Overcast, cool and seeming unpromising, the morning recommended leisure.  Nearing midday, I scanned the horizon at Del Mar and saw some visible lines coming in.  At the hotel, the equivalent of a block's walk from the "blackball" zone at 17th Street Del Mar, I tugged on the spring-weight "shortie," grabbed my fins, and walked down to the beach.  Alone, I swam out, in cool but comfortable water, past the waders and sponges playing in the shorebreak and out to the outside break.  Not a soul between the "surf/swim" markers a block north and a block south.  Today, they were working for me.

It was choppy, and frequently sloppy, but I was surprised to find some shoulder-high sets...some of them quite ride-able, coming in.  For an hour, it was nice just lazing outside, with the place to myself.

Eventually, I noticed a bald guy swimming out to join me, breaking my reverie.  He observed that I'd been getting a few "good ones," and we introduced ourselves.  I've known of Bob "Finman" Davis, through mutual friends, for long time, but we'd not met before.  We spent the next half-hour, sharing waves, swapping stories and getting acquainted.  Skinning it, he chilled after a bit; not long afterward, I headed in as well.
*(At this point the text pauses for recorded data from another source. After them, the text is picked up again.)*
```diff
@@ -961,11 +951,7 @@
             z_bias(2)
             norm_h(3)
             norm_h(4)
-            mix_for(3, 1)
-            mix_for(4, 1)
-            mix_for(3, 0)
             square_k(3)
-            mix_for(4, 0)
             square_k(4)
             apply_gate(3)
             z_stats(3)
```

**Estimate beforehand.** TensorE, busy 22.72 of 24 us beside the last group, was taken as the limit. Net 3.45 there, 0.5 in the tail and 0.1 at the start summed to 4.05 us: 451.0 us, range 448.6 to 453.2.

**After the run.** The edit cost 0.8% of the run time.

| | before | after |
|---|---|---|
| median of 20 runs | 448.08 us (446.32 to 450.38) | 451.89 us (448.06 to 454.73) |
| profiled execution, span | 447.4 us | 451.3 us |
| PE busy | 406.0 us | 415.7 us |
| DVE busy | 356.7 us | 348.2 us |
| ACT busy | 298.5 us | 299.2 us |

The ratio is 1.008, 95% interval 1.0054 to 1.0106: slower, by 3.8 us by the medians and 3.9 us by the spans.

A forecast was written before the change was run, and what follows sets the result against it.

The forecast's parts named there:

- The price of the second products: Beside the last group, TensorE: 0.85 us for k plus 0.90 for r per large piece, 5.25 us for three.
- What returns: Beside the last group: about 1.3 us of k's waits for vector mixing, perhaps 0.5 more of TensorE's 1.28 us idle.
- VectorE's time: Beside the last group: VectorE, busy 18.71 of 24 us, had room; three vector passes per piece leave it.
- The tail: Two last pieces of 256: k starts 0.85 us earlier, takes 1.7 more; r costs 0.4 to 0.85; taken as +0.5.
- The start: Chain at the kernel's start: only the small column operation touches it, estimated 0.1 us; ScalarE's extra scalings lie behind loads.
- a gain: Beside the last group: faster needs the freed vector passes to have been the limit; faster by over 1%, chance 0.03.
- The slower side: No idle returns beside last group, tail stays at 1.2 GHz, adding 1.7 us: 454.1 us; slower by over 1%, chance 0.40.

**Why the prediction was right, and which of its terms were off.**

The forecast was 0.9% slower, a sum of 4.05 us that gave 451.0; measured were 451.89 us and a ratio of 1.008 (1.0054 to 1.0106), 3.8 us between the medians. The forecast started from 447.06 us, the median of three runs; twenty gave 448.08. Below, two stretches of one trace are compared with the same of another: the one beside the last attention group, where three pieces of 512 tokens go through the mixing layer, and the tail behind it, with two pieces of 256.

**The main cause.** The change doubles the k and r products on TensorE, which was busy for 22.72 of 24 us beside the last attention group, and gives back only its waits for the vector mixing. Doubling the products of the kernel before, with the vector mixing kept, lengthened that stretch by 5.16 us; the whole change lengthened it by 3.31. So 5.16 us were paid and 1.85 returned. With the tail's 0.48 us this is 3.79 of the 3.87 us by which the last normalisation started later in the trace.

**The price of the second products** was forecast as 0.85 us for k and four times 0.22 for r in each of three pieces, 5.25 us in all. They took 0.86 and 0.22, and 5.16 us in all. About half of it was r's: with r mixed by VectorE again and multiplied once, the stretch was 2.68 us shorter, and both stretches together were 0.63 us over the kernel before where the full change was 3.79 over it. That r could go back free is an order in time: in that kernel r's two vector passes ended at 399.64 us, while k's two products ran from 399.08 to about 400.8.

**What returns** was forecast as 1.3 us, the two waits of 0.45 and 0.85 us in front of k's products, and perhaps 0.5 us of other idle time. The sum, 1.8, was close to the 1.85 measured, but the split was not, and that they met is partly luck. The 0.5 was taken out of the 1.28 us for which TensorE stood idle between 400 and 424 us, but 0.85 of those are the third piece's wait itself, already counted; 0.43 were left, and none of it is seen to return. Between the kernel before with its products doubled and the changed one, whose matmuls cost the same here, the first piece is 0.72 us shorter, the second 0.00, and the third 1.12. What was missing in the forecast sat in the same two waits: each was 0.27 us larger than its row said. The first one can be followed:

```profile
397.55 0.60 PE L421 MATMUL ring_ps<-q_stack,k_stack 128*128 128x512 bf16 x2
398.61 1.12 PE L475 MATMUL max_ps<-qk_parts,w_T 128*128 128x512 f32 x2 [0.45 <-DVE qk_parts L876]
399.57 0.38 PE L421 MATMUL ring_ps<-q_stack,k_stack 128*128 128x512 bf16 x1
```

Even less than ideal waves are good for the soul.

Monday: Del Mar ... good news for good friends

I'd pre-arranged with Bret Belyea to meet at 17th Street at 7:00.  When I arrived, he was already in the water, with Bruce Robbins, and Chris Lafferty was just pulling into the metered lot.  It was clean and glassy, and some fun, little waves were in evidence.  Today, I elected to skin it again, though the others were in springs suits and even a couple of full suits. 

I had a most enjoyable 2-1/2 hours in the water with the Del Mar crew.  For most, it was just Bret, Chris, Bruce and myself, with another local joining us mid-way.  About 9:00, there was an apparent shift-change, as Bret, Chris and Bruce worked their way in and the 17th St surf club took their places.  "Finman" bridged the groups.

It was a fun & satisfying morning of surf, accented by the solid bonhomie and banter in the line up.  I always enjoy surfing with these guys.

A highlight, not surf-related, was to finally (!) meet Bret's 22-month-old daughter, Thalia, who was digging in the sand with her mother, Kasey; to see Kasey; find that Bret & Kasey are expecting a son in November!

A memorable morning, with OK surf, but great people.